No composer has ever been as 'mistreated' by his own musical notes as Pachelbel. It's that famous Canon in D that has obstructed our access to his real masterworks. Check the amazon product page for 'Pachelbel'. You'll find two dozen recordings of the Canon in D, played on every instrument from the Mighty Wurlitzer to the mouth harp, before you discover that Pachelbel wrote anything else. In days of yore, when I directed a 'wedding band', I used to charge 50% higher rates if the gig included the Canon in D. Not that it's a bad piece, mind you, but it's been battered and butchered until even the first two bars of the passacaglia evoke a thousand memories of audible misery.

This CD includes three organ fantasies: a brief Toccata and two extended partitas on familiar Lutheran chorales. The organ fantasy on "Christ lag in Todesbanden" is followed by Pachelbel's cantata setting of all seven verses of the chorale, for soprano, alto, obbligato bassoon and continuo. Even non-Lutheran music lovers will know that sublimely sorrowful chorale, which every significant German Baroque composer set. All Bachophiles will also know "Jauchzet dem Herrn", a chorale that Pachelbel employed in his Motette for Double Choir and Continuo, and again in his Cantata for SATB voices, choir, two cornettos, bassoon and continuo. Actually, Pachelbel's score called for two oboes, rather than two cornettos, but once you've heard the cornettos of Jean Tubery and Kumiko Ueno, "you'll never look back!"
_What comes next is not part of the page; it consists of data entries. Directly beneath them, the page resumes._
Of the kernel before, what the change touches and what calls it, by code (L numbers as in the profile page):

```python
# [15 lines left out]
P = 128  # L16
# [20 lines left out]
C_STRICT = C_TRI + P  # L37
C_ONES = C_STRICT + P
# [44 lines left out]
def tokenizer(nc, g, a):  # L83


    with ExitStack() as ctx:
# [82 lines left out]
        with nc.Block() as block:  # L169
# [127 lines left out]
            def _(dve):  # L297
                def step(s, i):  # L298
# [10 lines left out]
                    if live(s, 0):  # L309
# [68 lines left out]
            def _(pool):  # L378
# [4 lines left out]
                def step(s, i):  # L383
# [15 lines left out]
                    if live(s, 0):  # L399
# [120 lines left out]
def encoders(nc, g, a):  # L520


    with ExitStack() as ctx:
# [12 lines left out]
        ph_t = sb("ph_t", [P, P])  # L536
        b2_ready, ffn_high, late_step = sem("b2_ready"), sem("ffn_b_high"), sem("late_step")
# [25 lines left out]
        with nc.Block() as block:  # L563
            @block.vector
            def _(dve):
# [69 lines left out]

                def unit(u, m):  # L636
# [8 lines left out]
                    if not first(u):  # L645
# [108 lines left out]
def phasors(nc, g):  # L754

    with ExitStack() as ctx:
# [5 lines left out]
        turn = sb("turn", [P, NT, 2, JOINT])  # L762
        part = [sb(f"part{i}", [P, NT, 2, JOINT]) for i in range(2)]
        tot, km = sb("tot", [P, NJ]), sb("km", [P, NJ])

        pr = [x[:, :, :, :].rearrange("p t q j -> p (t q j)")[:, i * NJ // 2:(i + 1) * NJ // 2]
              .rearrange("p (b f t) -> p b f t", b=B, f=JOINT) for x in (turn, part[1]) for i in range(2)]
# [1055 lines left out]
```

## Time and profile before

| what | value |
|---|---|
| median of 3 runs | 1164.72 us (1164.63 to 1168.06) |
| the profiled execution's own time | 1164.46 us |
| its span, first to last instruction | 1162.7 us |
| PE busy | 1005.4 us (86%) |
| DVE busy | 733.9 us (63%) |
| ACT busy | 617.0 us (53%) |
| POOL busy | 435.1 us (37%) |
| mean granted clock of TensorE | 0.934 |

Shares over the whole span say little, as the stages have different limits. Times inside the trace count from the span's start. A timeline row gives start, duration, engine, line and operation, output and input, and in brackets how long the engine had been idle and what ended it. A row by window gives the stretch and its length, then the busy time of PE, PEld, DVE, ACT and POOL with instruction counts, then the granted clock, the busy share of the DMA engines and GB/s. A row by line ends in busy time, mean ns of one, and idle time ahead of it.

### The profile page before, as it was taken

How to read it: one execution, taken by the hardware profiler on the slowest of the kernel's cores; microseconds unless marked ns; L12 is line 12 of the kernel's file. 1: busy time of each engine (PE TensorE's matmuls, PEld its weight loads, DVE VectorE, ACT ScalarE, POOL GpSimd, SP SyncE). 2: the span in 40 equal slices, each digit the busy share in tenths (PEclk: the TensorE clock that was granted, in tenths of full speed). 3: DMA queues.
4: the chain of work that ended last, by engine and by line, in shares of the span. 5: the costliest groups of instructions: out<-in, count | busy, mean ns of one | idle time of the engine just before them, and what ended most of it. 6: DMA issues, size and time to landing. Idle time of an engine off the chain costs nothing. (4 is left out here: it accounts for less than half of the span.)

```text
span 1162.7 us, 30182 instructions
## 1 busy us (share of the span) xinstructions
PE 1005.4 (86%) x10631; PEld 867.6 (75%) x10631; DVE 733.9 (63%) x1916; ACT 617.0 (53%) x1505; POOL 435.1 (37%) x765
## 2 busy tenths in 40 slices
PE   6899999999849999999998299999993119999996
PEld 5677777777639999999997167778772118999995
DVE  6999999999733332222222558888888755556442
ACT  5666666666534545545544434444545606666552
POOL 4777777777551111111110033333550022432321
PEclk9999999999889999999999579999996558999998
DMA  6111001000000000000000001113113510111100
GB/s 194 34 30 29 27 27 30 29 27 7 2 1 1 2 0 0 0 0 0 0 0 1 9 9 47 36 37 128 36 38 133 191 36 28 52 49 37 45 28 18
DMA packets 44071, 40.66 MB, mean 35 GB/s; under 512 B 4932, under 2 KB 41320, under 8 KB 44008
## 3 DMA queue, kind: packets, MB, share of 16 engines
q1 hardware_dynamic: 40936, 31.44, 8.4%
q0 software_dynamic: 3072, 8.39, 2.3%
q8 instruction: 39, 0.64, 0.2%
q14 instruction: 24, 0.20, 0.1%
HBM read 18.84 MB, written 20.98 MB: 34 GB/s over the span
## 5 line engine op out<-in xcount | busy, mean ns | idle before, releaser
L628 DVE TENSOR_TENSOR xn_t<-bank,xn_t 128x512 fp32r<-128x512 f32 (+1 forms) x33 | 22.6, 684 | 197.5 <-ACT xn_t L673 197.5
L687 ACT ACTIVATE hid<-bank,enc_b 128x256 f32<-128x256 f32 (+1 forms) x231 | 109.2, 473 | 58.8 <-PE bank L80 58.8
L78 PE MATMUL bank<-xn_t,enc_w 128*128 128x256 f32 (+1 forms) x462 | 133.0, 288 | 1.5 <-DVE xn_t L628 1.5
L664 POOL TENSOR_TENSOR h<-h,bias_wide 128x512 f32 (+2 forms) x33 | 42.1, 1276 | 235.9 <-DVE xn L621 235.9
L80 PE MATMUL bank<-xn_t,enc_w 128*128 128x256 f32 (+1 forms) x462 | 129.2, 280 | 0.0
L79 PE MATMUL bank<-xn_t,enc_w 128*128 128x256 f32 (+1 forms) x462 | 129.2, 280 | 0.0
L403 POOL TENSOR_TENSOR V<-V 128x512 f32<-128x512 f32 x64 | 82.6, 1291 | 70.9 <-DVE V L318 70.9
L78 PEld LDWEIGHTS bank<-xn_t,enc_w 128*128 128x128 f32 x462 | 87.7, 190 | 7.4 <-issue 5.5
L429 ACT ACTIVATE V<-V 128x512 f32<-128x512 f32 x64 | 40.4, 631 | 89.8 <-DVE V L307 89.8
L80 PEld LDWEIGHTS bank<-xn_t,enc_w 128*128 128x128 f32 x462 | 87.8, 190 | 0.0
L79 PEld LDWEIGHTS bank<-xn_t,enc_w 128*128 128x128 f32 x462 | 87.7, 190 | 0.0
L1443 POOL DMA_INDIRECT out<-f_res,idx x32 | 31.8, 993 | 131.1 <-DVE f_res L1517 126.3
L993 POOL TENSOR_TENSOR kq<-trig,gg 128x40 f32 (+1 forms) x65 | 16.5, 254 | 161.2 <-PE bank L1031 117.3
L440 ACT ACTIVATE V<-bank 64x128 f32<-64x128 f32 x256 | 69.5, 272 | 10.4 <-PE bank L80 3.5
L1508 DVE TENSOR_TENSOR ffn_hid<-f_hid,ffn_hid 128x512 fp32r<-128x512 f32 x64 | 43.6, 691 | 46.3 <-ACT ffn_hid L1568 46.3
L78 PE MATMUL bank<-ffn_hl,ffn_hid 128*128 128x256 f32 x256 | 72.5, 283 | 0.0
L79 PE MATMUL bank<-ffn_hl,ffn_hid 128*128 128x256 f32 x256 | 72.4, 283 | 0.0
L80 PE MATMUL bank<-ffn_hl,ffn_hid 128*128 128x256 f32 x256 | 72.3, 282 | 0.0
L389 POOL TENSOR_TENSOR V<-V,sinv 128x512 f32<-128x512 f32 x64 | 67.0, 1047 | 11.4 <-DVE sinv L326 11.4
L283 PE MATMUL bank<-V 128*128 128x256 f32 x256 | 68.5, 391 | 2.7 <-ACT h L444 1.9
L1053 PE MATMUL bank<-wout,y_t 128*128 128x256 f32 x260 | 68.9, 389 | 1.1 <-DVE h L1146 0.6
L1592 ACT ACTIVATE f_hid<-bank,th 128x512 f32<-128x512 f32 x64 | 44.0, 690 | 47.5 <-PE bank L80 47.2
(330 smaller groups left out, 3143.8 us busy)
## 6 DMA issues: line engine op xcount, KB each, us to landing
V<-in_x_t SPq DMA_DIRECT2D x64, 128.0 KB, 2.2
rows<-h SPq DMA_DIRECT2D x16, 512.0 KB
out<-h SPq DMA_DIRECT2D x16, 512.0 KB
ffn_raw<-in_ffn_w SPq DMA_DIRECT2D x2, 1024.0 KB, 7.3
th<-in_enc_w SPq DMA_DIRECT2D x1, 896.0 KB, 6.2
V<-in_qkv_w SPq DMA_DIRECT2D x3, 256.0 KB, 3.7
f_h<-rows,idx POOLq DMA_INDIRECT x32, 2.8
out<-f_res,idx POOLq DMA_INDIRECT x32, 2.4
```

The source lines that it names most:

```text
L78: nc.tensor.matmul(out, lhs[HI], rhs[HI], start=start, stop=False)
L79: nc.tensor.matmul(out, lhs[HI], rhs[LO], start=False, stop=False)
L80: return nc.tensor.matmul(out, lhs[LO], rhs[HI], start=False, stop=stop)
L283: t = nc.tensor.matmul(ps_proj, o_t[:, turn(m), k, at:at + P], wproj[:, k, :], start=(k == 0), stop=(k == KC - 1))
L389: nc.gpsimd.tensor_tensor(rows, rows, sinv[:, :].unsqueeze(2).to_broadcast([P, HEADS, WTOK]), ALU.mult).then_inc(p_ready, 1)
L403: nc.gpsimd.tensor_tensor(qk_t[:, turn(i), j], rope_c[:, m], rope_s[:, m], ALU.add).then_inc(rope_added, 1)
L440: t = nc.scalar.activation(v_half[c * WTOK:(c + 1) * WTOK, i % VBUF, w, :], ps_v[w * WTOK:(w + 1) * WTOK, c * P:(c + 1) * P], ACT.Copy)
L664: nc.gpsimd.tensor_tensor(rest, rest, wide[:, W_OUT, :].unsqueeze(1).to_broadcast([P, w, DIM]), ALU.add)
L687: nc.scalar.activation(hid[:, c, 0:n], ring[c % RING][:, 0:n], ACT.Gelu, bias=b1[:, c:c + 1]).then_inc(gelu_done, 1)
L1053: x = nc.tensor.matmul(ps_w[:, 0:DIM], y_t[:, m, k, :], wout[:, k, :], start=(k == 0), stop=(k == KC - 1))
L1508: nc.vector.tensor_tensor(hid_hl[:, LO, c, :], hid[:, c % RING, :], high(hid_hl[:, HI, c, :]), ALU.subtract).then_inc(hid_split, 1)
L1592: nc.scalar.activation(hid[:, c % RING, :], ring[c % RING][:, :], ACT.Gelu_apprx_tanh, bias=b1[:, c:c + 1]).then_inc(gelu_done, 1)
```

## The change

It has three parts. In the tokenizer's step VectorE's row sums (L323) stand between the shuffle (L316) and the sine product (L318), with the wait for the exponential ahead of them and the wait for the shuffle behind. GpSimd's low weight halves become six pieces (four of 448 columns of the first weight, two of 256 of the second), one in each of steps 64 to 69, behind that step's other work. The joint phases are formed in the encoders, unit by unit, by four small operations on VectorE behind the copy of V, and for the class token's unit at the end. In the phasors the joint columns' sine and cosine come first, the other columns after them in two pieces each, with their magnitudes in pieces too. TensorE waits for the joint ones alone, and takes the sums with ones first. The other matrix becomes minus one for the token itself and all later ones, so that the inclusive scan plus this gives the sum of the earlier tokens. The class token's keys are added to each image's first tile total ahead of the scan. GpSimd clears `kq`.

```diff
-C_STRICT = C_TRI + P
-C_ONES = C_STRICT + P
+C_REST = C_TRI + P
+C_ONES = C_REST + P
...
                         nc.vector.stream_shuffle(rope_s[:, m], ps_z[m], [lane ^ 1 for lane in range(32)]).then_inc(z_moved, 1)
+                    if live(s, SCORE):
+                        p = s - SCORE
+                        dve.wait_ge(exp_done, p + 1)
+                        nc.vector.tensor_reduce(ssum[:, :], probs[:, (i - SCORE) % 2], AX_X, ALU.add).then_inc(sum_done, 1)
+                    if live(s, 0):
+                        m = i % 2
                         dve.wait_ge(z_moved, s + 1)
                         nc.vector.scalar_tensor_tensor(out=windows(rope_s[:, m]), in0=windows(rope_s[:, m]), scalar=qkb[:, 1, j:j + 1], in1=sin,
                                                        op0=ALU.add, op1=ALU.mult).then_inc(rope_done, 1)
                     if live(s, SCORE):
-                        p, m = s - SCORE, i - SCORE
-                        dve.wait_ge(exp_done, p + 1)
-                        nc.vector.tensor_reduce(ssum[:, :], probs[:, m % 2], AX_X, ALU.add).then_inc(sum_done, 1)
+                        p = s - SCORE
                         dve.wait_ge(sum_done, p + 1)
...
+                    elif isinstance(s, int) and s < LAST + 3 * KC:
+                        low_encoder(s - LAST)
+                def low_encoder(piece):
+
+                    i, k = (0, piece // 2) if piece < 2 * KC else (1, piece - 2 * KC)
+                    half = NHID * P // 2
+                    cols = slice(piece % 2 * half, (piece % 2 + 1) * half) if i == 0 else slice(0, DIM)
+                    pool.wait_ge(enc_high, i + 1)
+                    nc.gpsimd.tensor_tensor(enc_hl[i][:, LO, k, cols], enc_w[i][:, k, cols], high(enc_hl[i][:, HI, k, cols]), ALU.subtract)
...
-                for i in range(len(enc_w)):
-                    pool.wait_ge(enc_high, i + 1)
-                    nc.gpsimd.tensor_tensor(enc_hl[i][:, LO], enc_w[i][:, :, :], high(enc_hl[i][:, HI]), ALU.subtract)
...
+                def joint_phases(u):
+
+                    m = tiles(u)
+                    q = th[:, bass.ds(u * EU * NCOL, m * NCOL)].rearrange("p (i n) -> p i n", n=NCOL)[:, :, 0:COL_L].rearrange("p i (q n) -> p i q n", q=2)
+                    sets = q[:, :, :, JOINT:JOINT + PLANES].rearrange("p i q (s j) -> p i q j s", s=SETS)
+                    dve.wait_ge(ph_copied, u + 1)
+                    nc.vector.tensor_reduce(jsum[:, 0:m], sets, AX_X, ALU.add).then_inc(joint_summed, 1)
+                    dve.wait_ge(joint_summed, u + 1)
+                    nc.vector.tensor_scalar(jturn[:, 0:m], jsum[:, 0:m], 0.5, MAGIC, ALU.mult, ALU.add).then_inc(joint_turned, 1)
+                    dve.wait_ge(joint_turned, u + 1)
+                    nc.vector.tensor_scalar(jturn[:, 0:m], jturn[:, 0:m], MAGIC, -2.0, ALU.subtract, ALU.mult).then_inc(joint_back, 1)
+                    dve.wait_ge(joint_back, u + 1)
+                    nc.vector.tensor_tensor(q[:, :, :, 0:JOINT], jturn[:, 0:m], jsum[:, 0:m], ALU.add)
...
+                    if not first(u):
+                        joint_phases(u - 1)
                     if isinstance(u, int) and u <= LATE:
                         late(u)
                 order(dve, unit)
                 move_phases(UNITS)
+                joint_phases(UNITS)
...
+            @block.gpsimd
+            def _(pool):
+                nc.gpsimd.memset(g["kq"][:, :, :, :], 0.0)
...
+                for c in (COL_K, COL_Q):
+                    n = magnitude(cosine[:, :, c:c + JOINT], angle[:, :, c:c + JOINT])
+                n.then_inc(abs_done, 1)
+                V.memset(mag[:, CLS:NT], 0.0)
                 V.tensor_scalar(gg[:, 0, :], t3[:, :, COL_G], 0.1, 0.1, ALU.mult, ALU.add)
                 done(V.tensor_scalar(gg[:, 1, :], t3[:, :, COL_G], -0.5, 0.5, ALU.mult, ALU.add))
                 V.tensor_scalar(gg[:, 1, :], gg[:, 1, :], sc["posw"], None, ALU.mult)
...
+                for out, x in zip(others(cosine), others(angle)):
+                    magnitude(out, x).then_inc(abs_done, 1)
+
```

The third Cantata on this CD is "Was Gott tut, das ist wohlgetan" -- What God Does is Well Done -- another chorale glorified by JS Bach and others. This 16-minute musical celebration of The Almighty is score for SATB soloists, choir, strings, bassoon, and continuo. One of the soloists is the inimitable tenor Hans Jörg Mammel, the first choice of so many baroque ensembles from Japan to Canada to Austria. He's good, the choir is good, the orchestra is good, Jean Tubery is divine, and Pachelbel is more than a "minor composer".